## Spare Cells

November 26, 2007

What are spare cells and why the heck do we need them?

Spare cells are basically elements embedded in the design which are not driving anything. The idea is that maybe they will enable an easy (metal) fix without the need of a full redesign.

Sometimes not everything works after tape-out, a counter might not be reseted correctly, a control signal needs to be additionally blocked when another signal is high etc. These kind of problems could be solved easily if “only I would have another AND gate here…”
Spare cells aim to give a chance of solving those kind of problems. Generally, the layout guys try to embed in the free spaces of the floor-plan some cells which are not driving anything.
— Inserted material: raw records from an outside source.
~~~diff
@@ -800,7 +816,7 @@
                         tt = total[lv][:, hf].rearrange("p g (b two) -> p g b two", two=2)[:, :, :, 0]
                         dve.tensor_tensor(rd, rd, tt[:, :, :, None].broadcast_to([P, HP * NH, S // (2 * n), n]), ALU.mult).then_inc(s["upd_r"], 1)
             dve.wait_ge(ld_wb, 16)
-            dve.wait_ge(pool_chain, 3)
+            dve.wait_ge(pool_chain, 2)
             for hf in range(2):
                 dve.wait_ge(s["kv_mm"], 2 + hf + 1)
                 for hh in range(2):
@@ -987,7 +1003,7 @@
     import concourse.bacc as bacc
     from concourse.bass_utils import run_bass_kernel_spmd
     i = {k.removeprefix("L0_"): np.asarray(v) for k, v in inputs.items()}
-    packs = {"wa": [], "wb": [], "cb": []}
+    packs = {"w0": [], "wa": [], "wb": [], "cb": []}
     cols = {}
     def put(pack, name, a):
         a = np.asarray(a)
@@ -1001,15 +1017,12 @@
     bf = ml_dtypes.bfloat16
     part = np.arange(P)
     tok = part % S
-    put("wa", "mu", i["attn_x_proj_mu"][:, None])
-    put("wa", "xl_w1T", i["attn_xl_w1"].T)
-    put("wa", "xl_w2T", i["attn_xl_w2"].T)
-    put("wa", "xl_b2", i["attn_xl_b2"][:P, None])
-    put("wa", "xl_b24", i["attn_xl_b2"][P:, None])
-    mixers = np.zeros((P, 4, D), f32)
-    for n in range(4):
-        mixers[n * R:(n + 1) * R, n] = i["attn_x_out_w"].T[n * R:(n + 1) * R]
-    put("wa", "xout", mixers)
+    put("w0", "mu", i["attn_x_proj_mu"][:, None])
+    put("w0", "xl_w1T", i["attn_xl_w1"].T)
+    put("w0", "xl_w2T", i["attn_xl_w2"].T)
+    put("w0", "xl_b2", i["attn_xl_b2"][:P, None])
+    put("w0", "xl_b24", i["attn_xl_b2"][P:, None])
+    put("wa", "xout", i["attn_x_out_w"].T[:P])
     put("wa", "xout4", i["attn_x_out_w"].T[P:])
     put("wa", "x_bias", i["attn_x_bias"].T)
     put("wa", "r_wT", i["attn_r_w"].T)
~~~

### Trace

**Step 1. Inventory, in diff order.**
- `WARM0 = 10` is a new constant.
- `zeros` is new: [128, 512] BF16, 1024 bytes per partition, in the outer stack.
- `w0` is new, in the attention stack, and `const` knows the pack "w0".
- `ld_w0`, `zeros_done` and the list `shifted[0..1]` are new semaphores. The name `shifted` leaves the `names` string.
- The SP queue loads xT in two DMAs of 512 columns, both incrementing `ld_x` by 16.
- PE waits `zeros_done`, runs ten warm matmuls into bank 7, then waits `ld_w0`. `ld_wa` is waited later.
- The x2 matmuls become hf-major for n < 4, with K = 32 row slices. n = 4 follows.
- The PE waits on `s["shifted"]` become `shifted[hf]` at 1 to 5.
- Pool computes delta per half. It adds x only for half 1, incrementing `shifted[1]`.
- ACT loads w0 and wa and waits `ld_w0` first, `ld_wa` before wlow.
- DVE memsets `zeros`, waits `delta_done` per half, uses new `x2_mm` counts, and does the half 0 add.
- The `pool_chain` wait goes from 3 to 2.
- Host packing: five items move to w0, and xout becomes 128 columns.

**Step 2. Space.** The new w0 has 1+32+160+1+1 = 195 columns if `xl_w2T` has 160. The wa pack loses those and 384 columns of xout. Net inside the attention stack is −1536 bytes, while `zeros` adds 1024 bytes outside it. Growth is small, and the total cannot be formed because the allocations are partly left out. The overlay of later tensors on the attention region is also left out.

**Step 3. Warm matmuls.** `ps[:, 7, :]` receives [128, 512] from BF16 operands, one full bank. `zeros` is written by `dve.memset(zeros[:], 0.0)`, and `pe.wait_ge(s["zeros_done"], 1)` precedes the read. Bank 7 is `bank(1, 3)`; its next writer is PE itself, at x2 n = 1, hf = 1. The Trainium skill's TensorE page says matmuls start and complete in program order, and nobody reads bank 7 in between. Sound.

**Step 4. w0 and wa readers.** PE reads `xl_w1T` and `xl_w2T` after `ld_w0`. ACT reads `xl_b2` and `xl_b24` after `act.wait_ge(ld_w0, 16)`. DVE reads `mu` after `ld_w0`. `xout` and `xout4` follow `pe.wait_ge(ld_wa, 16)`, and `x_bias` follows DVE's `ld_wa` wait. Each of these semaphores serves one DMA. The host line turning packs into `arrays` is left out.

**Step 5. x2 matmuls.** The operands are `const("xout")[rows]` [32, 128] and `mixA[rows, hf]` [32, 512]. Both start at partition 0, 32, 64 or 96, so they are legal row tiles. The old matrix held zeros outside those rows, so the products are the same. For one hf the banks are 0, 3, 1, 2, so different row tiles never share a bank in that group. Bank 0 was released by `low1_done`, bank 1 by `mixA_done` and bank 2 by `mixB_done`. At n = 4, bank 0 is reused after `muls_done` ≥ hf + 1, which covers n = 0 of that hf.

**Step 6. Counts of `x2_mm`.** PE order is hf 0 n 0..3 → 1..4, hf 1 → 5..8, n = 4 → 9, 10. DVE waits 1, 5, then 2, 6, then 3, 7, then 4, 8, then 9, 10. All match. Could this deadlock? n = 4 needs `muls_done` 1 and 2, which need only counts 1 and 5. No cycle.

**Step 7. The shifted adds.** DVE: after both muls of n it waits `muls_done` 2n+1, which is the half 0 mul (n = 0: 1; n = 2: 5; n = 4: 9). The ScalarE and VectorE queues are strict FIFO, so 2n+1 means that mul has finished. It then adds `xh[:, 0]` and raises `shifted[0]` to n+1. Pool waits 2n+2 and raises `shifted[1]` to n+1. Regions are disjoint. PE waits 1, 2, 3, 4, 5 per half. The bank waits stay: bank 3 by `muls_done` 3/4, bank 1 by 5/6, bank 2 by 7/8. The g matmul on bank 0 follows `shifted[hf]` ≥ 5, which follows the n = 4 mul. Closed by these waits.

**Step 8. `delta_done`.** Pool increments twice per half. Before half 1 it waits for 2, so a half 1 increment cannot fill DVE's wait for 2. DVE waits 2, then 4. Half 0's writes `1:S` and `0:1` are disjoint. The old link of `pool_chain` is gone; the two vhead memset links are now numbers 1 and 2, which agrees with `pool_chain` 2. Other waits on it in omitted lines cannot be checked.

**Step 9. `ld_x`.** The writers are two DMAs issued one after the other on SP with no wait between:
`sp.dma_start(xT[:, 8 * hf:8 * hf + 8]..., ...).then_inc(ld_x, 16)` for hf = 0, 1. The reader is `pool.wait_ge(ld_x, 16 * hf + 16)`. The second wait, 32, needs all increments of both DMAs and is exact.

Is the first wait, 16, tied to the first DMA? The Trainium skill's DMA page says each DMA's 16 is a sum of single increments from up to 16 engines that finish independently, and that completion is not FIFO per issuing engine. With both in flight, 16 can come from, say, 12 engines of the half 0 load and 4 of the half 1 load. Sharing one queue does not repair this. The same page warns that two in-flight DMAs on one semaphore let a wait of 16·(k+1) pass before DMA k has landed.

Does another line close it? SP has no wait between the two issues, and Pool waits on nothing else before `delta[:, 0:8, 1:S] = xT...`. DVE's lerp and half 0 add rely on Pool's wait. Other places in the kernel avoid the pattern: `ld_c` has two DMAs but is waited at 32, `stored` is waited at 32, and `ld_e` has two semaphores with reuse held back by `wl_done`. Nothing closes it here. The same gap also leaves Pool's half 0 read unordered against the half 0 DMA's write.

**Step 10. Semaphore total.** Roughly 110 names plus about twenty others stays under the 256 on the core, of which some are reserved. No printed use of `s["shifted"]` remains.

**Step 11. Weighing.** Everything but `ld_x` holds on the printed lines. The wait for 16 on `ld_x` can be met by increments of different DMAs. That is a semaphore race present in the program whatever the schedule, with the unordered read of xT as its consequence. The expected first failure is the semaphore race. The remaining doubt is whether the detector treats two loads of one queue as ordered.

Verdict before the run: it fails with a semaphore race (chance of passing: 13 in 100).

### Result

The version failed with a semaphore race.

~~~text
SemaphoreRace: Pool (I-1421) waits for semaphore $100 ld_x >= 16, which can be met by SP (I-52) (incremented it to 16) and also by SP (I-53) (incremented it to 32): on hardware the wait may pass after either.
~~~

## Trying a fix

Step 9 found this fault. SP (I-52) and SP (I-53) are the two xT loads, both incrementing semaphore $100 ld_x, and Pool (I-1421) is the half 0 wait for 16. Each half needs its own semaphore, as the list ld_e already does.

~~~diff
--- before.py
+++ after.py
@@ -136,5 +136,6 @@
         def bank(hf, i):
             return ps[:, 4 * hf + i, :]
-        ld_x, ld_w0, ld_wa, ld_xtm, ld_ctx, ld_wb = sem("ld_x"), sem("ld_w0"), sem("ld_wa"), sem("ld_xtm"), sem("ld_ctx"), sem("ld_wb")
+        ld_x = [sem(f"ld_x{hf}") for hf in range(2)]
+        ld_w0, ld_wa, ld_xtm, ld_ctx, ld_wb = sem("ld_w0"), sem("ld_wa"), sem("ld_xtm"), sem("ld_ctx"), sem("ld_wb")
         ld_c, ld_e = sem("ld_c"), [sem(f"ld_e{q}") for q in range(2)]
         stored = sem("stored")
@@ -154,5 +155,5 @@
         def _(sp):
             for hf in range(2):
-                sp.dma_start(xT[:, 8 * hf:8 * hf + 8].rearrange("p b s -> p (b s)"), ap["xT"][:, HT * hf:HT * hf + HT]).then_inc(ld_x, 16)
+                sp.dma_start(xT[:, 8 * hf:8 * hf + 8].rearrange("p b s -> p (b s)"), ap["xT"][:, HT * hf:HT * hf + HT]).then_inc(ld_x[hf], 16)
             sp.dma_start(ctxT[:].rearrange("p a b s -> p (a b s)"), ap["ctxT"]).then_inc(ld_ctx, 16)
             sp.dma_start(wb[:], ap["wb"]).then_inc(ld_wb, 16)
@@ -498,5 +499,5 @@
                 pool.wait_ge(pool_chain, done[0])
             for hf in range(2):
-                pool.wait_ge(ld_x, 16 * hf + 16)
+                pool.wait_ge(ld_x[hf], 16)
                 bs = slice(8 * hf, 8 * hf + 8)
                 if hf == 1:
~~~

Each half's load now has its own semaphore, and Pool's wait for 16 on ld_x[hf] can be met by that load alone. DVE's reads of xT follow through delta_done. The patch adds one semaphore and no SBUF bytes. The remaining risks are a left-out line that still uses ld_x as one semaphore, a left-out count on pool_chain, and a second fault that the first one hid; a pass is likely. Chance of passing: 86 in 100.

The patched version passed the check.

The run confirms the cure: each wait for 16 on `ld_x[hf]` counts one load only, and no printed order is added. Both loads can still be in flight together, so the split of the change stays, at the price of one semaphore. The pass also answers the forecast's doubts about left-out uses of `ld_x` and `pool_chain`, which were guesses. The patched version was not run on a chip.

There is almost always free space around, and adding more cells doesn’t cost us in power (maybe in leakage in newer technologies), area (this space is anyhow there) or design time (the processes is 99% automatic).
Having spare cells might mean that we are able to fix a design for a few 10K dollars (sometimes less) rather than a few 100K.

So which spare cells should we use? It is always a good idea to have a few free memory elements, so I would recommend on a few flip-flops. Even a number as low as 100 FF in a 50K FF design is usually ok. Remember, you are not trying to build a new block, but rather to have a cheap possibility for a solution by rewiring some gates and FFs.
What gates should we through in? If you remember some basic boolean algebra, you know that NANDs and NORs can create any boolean function! This means that integrating only NANDs or NORs as spare cells would be sufficient. Usually, both NANDs and NORs are thrown in for more flexibility. 3 input, or even better 4 input NANDs and NORs should be used.

A small trick is tying the inputs of all NANDs to a logical “1” and all inputs of the NORs to a logical “0”. This way if you decide to use only 2 of the 4 inputs the other inputs do not affect the output (check it yourself), this in turn means less layout work when tying and untying the inputs of those spare cells.

The integration of spare cells is usually done after the synthesis step and in the verilog netlist basically looks like an instantiation of library cells. This should not done before, since the synthesis tool will just optimize all those cells away as they drive nothing. The layout guy has to somehow by feeling (or black magic) spread the spare cells around in an even way.

I believe that when an ECO (Engineering Change Order) is needed and a metal-fix is considered – this is where our real work as digital designers start. I consider ECOs, and in turn the use of spare cells to solve or patch a problem, as the epitome our usage of skills, experience, knowledge and creativity!

More on ECOs will be written in the future…

November 13, 2007

Being the generous person that I am ðŸ™‚ I decided to open a new section in this blog called “Send Your Problem” or SYP.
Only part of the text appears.